#### [Task instructions]
In the entries below, find the line with "(16 more changed lines are left out.)" and the line with "747.0 us (82%) |"; give again those lines and every line between them, exactly.

:: Records for this exercise

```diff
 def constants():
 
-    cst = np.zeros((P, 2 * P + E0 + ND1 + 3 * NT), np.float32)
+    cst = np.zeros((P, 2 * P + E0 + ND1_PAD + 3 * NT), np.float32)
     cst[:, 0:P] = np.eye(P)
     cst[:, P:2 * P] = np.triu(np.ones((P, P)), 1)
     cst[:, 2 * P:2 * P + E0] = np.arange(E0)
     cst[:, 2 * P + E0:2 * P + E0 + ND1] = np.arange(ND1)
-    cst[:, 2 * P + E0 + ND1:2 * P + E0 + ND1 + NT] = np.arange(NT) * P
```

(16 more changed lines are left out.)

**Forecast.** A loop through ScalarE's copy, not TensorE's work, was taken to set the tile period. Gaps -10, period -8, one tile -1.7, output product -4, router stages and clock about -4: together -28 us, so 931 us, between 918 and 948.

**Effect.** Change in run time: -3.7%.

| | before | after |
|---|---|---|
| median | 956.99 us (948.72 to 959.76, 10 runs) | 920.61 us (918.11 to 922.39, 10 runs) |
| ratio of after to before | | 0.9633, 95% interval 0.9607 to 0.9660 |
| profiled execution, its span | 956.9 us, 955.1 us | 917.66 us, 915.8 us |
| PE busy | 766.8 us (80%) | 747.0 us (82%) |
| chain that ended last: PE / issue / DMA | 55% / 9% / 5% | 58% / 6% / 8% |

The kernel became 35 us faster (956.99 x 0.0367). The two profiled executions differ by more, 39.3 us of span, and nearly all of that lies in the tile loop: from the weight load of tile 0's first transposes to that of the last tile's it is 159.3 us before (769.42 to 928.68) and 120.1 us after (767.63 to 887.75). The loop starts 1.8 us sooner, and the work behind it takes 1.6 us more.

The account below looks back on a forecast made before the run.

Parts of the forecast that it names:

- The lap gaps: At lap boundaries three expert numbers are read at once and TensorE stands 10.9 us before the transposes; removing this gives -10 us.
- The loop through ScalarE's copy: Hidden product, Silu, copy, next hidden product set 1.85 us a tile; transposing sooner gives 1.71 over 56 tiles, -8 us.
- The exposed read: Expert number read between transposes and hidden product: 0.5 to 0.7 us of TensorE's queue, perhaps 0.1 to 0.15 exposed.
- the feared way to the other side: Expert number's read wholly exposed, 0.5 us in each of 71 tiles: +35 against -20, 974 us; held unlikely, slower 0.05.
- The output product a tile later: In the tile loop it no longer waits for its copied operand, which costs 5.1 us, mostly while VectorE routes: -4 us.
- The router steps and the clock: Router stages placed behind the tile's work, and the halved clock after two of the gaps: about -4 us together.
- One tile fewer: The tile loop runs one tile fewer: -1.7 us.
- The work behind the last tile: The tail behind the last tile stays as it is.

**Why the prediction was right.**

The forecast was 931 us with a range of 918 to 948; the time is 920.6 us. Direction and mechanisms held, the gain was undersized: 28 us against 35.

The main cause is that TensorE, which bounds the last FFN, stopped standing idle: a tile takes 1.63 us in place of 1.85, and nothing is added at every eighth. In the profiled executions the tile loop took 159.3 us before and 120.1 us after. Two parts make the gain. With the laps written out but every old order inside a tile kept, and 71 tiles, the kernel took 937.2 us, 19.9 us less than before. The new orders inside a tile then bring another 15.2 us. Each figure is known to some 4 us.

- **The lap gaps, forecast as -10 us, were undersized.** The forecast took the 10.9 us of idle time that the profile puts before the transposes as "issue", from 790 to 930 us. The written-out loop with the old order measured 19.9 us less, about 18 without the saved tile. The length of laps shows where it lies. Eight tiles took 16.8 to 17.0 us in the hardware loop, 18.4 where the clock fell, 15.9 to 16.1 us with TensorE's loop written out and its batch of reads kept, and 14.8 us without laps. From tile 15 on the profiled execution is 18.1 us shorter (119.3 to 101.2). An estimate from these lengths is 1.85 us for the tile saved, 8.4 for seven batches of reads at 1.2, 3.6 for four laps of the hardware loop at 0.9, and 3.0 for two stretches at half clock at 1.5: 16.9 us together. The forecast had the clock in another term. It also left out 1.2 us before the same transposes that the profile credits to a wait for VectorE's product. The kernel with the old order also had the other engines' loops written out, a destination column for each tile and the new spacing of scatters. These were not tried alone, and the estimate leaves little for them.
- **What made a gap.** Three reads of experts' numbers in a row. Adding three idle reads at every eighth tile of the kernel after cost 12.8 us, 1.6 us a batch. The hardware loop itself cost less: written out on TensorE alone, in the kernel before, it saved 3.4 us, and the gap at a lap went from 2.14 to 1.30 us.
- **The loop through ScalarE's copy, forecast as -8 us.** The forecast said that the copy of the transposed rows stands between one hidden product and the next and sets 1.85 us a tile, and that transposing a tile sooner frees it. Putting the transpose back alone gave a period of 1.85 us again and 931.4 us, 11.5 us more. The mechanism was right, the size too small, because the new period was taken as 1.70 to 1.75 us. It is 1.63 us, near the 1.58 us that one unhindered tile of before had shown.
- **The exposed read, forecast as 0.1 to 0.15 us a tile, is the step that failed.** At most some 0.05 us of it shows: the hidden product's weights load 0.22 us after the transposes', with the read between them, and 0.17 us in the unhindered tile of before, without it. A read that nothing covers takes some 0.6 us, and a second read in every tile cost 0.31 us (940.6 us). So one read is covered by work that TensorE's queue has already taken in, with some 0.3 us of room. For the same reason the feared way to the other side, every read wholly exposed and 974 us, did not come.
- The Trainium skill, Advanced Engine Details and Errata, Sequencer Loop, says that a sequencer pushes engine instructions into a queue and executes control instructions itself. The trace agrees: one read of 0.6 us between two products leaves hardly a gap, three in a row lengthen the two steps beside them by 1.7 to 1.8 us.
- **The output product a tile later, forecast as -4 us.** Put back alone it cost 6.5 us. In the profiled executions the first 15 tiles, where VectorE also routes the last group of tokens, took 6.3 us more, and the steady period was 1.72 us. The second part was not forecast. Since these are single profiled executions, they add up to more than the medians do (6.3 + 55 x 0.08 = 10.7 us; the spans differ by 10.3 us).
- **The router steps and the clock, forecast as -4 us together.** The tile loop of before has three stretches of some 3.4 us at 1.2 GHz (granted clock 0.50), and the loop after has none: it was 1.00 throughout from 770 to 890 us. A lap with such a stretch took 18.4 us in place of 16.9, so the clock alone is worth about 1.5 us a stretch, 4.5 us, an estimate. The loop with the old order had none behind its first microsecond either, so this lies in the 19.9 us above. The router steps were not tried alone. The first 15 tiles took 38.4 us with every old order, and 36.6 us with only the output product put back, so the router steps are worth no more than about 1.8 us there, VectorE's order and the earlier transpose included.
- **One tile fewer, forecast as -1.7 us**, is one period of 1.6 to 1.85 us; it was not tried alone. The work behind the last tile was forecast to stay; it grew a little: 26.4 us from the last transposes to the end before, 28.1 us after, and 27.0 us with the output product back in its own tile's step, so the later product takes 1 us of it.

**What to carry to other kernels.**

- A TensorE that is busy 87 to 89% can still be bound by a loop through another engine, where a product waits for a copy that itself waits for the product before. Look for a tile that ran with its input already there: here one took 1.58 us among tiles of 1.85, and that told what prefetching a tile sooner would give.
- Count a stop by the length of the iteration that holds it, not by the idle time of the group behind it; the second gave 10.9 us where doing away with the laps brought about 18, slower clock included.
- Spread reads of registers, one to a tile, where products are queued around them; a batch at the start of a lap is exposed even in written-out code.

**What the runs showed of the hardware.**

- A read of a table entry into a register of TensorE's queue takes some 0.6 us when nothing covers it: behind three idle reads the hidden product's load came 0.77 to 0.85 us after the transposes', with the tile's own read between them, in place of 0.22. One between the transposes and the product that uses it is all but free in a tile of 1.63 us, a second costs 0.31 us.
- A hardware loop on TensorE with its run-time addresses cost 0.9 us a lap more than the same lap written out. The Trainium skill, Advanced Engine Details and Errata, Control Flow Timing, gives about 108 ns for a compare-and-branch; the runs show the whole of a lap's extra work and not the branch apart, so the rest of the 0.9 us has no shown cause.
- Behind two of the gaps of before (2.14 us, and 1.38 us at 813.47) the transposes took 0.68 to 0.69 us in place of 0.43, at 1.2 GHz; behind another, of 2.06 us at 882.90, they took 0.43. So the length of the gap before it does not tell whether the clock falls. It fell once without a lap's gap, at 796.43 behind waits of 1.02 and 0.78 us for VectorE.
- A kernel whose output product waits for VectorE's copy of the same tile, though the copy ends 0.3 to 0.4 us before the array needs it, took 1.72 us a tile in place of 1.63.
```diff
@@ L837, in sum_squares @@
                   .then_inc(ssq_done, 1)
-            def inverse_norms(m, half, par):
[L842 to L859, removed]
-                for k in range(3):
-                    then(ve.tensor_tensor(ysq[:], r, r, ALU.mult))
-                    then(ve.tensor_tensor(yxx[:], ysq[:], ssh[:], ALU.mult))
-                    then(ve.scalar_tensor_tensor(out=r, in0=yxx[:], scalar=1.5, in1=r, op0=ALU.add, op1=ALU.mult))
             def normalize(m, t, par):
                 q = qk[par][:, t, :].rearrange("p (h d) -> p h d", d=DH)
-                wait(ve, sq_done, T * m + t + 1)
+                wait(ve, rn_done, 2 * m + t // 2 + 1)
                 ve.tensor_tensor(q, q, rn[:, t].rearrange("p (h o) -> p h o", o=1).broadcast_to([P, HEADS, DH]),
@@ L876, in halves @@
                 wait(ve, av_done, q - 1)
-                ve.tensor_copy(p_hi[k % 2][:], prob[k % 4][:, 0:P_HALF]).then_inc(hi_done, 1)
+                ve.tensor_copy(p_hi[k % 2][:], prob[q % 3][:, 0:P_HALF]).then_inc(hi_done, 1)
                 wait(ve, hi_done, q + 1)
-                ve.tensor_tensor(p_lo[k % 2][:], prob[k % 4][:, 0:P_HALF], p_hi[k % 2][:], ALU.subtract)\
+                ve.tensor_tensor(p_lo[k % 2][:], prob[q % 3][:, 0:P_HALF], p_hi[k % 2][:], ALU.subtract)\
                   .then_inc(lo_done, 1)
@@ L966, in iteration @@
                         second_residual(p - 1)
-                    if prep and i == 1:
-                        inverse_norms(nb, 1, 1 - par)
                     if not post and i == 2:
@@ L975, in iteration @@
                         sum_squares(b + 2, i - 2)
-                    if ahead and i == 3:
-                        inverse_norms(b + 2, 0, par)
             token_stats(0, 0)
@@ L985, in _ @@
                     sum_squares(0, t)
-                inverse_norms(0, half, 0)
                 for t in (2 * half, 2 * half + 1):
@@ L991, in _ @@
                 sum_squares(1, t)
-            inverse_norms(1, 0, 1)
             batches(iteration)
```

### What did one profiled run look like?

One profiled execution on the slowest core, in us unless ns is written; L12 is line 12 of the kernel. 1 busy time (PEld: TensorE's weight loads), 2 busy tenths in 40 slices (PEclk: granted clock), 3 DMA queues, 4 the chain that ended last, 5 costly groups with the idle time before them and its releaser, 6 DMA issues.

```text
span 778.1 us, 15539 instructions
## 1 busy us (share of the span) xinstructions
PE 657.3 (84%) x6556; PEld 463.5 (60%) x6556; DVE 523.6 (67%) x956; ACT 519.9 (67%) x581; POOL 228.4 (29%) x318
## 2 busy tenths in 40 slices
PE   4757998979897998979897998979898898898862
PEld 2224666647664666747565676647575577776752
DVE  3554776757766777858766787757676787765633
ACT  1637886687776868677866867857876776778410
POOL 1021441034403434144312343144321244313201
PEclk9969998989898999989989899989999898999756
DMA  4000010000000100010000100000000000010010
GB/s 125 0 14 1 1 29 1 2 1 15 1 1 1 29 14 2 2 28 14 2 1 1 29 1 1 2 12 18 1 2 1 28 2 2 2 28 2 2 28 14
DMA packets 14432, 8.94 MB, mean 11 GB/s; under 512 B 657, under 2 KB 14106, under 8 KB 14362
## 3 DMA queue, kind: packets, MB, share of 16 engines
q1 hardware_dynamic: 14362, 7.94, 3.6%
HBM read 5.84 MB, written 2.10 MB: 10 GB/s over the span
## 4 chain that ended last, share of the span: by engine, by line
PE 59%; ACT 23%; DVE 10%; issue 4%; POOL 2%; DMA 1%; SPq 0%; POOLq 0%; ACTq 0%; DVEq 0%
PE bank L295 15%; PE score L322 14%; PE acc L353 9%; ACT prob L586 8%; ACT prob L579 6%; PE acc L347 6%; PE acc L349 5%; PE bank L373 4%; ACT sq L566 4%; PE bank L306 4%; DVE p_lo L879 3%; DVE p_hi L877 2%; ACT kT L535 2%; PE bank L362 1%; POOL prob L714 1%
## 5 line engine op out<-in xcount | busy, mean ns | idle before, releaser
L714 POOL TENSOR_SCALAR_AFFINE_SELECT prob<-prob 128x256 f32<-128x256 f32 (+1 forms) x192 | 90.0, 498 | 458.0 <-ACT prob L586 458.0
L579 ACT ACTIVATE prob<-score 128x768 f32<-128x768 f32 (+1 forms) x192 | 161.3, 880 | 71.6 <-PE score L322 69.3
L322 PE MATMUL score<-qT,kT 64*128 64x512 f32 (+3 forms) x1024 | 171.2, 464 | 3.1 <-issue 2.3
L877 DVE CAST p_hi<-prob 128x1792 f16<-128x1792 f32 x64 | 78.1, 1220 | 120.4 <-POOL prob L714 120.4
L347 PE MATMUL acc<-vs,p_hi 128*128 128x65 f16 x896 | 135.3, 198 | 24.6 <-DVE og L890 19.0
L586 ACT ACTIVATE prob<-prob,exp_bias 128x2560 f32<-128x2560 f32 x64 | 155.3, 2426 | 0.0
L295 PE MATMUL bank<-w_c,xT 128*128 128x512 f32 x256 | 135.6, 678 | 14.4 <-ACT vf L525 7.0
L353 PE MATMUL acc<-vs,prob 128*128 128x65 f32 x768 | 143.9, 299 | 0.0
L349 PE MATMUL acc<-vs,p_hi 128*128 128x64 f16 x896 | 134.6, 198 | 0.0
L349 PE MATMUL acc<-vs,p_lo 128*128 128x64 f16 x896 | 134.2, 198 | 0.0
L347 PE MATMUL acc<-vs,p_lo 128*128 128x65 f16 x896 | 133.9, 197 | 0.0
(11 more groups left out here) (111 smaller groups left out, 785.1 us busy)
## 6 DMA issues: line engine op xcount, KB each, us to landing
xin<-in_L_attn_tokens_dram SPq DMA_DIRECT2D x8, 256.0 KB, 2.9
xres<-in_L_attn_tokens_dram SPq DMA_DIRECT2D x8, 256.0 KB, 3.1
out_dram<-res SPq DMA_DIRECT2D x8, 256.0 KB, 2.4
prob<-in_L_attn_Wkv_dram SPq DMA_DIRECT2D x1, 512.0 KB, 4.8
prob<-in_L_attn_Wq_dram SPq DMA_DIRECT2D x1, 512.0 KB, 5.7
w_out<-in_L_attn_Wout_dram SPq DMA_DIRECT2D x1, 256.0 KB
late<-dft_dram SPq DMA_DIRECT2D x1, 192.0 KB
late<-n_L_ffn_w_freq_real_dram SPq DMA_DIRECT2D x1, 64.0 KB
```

::::

#### [Solution]
(16 more changed lines are left out.)

**Forecast.** A loop through ScalarE's copy, not TensorE's work, was taken to set the tile period. Gaps -10, period -8, one tile -1.7, output product -4, router stages and clock about -4: together -28 us, so 931 us, between 918 and 948.

**Effect.** Change in run time: -3.7%.

| | before | after |
|---|---|---|
| median | 956.99 us (948.72 to 959.76, 10 runs) | 920.61 us (918.11 to 922.39, 10 runs) |
| ratio of after to before | | 0.9633, 95% interval 0.9607 to 0.9660 |
| profiled execution, its span | 956.9 us, 955.1 us | 917.66 us, 915.8 us |
| PE busy | 766.8 us (80%) | 747.0 us (82%) |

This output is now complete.